A trombose venosa cerebral é um tipo de AVC em que um coágulo bloqueia as veias que drenam o sangue do cérebro.

Ela pode ser grave, principalmente quando vem com sonolência intensa, confusão, coma, sangramento no cérebro ou trombose das veias profundas.

O estudo TO-ACT comparou duas estratégias em pacientes graves: tratamento médico padrão sozinho versus tratamento médico padrão mais tratamento endovascular, isto é, um procedimento por cateter para tentar retirar ou dissolver o coágulo.

O resultado principal foi direto: neste estudo, acrescentar o tratamento endovascular não melhorou a recuperação funcional em 12 meses.

Isso não significa que o cateter nunca possa ser considerado.
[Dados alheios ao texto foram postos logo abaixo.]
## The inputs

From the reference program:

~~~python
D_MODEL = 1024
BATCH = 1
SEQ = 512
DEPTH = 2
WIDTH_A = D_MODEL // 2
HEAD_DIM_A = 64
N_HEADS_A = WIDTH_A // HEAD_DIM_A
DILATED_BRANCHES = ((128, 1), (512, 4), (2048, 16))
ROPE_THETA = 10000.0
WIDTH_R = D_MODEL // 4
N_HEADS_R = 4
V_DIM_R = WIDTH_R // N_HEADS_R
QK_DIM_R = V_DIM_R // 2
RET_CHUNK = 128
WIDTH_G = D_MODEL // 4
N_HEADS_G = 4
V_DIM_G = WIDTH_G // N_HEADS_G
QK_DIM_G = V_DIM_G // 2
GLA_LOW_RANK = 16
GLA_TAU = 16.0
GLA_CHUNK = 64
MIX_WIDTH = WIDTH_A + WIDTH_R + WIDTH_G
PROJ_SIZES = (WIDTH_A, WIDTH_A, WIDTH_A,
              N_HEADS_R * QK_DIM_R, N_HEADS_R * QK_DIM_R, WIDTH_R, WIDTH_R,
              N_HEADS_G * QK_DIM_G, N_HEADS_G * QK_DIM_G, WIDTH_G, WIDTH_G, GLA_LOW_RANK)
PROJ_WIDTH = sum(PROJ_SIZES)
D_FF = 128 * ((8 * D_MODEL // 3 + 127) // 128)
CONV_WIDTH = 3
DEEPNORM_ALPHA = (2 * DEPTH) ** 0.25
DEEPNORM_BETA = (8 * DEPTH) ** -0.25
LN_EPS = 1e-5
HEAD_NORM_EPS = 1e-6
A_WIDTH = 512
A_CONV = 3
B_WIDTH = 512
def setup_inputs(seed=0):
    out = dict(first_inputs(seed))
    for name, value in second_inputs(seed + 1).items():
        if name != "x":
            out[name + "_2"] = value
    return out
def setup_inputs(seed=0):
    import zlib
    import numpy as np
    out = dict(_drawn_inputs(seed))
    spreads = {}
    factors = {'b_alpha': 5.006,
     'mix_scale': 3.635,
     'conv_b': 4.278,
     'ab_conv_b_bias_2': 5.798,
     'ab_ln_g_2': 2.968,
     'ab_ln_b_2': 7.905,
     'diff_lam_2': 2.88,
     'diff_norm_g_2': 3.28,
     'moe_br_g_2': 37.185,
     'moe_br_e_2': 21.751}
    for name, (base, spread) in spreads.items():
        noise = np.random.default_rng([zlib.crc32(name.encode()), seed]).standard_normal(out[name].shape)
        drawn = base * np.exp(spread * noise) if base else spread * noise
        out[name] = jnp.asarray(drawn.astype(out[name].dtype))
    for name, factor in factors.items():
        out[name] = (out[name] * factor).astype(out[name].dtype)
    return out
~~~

Significa que, para o grupo estudado, o benefício geral não ficou demonstrado. Na prática, a anticoagulação, o controle de complicações e a avaliação por equipe experiente continuam sendo pontos centrais do cuidado.
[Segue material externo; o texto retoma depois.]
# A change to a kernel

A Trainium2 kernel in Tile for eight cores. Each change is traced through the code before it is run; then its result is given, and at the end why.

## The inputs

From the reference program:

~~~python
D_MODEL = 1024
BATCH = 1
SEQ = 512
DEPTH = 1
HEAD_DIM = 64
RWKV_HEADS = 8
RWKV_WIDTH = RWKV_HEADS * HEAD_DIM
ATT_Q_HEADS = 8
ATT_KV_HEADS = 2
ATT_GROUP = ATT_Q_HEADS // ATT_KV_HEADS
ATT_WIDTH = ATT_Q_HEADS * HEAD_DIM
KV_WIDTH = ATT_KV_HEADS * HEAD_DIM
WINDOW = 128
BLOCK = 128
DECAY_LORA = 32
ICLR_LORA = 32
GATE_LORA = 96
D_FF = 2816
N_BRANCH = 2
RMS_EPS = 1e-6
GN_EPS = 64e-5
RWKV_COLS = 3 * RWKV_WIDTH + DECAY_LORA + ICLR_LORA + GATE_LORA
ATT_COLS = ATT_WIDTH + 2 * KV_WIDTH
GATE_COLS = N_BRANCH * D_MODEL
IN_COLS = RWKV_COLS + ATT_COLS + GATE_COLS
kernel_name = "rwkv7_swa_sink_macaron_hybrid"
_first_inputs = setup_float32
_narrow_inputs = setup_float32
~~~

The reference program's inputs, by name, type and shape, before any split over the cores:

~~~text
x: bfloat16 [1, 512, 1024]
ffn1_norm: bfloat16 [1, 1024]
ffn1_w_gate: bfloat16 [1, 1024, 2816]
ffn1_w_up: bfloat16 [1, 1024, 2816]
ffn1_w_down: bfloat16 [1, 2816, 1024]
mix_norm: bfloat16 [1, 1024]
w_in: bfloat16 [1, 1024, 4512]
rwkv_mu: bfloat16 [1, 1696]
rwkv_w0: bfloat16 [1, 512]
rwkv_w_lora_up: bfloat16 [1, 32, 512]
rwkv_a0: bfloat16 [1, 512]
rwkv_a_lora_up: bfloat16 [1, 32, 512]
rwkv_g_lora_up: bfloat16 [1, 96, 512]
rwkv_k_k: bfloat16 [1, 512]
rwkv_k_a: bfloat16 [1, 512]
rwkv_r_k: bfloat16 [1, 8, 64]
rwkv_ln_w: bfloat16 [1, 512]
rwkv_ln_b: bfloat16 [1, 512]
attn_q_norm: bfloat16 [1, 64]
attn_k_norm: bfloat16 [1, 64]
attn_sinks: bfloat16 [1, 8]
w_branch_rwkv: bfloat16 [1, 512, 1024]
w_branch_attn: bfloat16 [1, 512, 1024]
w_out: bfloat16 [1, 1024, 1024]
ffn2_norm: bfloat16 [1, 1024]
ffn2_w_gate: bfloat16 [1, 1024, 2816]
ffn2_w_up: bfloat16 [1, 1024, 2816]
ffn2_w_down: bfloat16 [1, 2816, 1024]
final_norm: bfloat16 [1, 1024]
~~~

Diorama médico mostrando trombose venosa cerebral e decisão terapêutica

Em 30 segundos

A trombose venosa cerebral acontece quando as “vias de drenagem” do cérebro entopem por um coágulo. Em vez de faltar sangue por uma artéria entupida, como no AVC mais comum, o problema principal é o sangue ter dificuldade para sair do cérebro.

Isso pode aumentar a pressão dentro da cabeça, causar dor de cabeça, convulsões, alteração de consciência e até sangramento.

O tratamento mais importante costuma ser anticoagulação, geralmente com heparina na fase aguda, mesmo quando existe sangramento em alguns casos. Isso parece estranho à primeira vista, mas faz sentido porque o problema inicial é um coágulo venoso.

O TO-ACT testou se adicionar um procedimento por cateter, com trombectomia mecânica ou remédio local para dissolver o coágulo, melhoraria os resultados.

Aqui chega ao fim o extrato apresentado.